Your instructions: Every line below that holds the string "waits" must be copied.

Entries taken from a collection:
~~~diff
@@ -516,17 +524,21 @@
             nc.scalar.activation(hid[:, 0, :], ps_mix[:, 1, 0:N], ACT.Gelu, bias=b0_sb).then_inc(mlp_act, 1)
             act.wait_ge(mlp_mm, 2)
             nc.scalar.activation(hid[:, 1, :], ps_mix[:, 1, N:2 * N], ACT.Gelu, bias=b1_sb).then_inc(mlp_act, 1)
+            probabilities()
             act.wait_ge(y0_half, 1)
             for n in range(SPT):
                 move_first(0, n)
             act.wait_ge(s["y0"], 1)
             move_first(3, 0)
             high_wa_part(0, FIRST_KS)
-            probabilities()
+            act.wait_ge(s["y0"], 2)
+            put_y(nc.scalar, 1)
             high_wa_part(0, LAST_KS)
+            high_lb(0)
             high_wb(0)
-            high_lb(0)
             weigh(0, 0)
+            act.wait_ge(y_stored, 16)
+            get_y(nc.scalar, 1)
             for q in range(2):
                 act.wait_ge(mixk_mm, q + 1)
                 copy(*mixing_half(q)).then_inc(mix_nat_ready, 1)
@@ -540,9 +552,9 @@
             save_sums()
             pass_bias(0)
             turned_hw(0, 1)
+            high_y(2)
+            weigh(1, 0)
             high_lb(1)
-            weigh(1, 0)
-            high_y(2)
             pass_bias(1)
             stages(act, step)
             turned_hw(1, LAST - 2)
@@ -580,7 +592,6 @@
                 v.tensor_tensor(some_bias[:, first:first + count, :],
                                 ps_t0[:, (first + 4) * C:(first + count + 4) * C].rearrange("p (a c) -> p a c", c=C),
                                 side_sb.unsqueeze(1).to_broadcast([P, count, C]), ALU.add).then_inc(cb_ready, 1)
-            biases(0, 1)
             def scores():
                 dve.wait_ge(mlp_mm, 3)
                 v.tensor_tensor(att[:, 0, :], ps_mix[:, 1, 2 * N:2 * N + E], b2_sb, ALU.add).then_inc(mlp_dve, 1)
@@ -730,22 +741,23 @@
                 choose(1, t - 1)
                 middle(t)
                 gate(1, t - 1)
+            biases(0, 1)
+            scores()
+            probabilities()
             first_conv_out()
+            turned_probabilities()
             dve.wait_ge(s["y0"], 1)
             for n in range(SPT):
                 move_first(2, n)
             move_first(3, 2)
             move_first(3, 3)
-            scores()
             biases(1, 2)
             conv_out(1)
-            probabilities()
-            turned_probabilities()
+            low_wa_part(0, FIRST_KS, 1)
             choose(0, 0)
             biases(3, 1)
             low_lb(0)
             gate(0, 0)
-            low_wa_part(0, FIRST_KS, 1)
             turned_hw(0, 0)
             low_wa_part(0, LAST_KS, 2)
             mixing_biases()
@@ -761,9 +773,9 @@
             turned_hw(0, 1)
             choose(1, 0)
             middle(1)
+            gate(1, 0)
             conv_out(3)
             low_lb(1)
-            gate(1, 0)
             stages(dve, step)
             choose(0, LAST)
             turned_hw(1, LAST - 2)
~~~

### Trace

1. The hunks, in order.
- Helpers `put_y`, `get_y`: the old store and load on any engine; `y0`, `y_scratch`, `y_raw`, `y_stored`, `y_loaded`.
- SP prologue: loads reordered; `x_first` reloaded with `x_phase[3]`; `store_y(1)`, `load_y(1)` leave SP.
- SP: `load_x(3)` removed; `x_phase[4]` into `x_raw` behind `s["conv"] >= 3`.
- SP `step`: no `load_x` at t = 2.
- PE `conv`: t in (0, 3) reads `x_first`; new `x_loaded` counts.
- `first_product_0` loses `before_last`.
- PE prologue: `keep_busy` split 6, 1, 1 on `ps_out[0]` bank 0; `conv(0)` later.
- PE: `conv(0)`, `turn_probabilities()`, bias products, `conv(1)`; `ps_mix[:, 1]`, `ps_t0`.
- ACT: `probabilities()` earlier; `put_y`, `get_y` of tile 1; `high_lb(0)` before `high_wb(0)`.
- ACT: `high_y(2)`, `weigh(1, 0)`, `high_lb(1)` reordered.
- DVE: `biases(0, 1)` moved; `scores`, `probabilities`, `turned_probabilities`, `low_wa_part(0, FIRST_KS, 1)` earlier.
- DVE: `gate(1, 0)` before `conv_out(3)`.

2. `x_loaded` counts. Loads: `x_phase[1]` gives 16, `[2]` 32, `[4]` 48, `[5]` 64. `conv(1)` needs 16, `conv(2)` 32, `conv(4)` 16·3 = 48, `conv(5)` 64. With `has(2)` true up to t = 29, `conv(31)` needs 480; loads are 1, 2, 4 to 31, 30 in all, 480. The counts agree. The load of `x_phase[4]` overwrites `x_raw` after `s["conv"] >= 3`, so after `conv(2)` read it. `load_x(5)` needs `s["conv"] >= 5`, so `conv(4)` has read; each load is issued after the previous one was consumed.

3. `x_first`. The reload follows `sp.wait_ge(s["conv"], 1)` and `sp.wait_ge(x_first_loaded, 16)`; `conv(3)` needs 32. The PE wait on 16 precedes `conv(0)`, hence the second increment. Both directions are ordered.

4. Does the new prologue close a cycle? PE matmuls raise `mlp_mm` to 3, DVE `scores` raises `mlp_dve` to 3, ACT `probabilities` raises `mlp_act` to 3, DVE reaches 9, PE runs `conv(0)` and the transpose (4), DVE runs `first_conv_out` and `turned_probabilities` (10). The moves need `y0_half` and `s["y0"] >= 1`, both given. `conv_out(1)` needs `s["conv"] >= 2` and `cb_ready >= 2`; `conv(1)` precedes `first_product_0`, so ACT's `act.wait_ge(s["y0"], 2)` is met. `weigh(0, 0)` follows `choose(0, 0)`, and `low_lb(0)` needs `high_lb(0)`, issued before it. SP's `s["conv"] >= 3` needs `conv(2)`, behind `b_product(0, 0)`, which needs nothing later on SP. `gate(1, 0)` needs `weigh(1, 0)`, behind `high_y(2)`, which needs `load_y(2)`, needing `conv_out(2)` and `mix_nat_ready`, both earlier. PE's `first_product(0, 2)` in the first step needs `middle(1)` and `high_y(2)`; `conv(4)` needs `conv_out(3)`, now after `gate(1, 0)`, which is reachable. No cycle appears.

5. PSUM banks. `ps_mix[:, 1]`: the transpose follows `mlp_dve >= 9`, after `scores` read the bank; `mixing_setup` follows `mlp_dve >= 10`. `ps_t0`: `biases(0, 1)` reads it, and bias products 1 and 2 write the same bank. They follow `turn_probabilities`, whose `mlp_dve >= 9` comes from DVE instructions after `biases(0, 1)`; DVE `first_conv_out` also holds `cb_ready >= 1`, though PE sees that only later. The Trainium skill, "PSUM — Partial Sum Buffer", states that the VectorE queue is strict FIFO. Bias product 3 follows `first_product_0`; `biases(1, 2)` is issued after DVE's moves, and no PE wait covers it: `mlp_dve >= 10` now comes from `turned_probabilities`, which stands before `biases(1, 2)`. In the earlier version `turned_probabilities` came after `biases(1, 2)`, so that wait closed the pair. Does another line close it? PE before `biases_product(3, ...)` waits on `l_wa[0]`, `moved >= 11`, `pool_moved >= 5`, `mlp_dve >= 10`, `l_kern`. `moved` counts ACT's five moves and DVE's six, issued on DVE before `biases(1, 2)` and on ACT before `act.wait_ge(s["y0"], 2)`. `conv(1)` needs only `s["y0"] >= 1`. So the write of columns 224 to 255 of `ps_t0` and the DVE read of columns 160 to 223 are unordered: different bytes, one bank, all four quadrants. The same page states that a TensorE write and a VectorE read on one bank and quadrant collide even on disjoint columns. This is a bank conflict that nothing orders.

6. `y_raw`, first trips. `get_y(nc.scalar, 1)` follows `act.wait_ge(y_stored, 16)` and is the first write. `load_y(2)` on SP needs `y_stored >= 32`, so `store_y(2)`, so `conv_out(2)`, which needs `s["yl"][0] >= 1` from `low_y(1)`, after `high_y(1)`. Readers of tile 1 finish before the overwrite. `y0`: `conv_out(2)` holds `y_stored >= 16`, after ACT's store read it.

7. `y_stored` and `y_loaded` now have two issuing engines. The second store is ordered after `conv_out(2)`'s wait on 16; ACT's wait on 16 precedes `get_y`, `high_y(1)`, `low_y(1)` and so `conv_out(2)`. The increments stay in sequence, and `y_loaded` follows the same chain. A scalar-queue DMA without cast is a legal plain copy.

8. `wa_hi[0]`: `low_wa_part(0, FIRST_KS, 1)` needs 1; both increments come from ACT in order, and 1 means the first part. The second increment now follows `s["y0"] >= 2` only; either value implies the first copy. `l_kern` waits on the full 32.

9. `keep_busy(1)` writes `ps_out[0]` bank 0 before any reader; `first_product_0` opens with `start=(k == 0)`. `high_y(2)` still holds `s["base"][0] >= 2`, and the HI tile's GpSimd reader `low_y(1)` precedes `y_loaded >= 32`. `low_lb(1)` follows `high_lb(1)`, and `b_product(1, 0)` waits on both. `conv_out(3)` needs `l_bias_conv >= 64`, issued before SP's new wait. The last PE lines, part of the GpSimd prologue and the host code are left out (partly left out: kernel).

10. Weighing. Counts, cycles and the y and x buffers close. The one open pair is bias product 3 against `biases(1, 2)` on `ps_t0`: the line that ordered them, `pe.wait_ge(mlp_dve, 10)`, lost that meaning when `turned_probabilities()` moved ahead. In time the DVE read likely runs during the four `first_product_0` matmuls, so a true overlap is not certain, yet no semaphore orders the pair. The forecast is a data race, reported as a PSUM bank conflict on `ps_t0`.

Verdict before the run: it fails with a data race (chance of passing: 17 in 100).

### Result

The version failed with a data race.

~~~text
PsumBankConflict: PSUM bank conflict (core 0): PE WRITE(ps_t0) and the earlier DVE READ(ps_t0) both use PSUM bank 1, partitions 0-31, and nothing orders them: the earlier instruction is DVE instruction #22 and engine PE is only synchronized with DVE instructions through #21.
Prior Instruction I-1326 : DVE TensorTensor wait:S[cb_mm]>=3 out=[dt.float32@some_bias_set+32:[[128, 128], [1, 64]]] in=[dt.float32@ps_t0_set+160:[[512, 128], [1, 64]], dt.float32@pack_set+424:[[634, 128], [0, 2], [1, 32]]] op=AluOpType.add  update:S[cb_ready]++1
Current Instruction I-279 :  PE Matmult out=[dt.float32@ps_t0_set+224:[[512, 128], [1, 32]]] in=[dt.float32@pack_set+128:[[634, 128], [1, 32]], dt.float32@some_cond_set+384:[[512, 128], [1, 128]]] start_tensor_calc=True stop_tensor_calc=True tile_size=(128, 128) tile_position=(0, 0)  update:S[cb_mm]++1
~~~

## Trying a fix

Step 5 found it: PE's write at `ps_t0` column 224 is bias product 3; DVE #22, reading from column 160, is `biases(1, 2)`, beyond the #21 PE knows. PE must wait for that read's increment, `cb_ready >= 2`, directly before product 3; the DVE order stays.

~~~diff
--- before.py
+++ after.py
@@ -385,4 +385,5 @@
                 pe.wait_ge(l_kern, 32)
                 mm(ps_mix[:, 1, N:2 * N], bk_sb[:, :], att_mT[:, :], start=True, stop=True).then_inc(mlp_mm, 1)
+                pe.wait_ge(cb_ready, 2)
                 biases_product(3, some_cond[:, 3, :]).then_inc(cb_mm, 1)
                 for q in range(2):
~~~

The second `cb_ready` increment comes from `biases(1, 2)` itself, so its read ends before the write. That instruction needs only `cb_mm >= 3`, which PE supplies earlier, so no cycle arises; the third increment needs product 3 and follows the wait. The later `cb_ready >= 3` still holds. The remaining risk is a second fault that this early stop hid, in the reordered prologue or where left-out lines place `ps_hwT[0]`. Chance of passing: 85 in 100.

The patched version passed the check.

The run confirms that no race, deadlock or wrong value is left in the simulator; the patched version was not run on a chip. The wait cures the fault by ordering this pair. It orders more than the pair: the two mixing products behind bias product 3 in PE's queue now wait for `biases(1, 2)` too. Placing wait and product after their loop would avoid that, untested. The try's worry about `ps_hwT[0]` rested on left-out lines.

Answer section:
5. PSUM banks. `ps_mix[:, 1]`: the transpose follows `mlp_dve >= 9`, after `scores` read the bank; `mixing_setup` follows `mlp_dve >= 10`. `ps_t0`: `biases(0, 1)` reads it, and bias products 1 and 2 write the same bank. They follow `turn_probabilities`, whose `mlp_dve >= 9` comes from DVE instructions after `biases(0, 1)`; DVE `first_conv_out` also holds `cb_ready >= 1`, though PE sees that only later. The Trainium skill, "PSUM — Partial Sum Buffer", states that the VectorE queue is strict FIFO. Bias product 3 follows `first_product_0`; `biases(1, 2)` is issued after DVE's moves, and no PE wait covers it: `mlp_dve >= 10` now comes from `turned_probabilities`, which stands before `biases(1, 2)`. In the earlier version `turned_probabilities` came after `biases(1, 2)`, so that wait closed the pair. Does another line close it? PE before `biases_product(3, ...)` waits on `l_wa[0]`, `moved >= 11`, `pool_moved >= 5`, `mlp_dve >= 10`, `l_kern`. `moved` counts ACT's five moves and DVE's six, issued on DVE before `biases(1, 2)` and on ACT before `act.wait_ge(s["y0"], 2)`. `conv(1)` needs only `s["y0"] >= 1`. So the write of columns 224 to 255 of `ps_t0` and the DVE read of columns 160 to 223 are unordered: different bytes, one bank, all four quadrants. The same page states that a TensorE write and a VectorE read on one bank and quadrant collide even on disjoint columns. This is a bank conflict that nothing orders.
8. `wa_hi[0]`: `low_wa_part(0, FIRST_KS, 1)` needs 1; both increments come from ACT in order, and 1 means the first part. The second increment now follows `s["y0"] >= 2` only; either value implies the first copy. `l_kern` waits on the full 32.
9. `keep_busy(1)` writes `ps_out[0]` bank 0 before any reader; `first_product_0` opens with `start=(k == 0)`. `high_y(2)` still holds `s["base"][0] >= 2`, and the HI tile's GpSimd reader `low_y(1)` precedes `y_loaded >= 32`. `low_lb(1)` follows `high_lb(1)`, and `b_product(1, 0)` waits on both. `conv_out(3)` needs `l_bias_conv >= 64`, issued before SP's new wait. The last PE lines, part of the GpSimd prologue and the host code are left out (partly left out: kernel).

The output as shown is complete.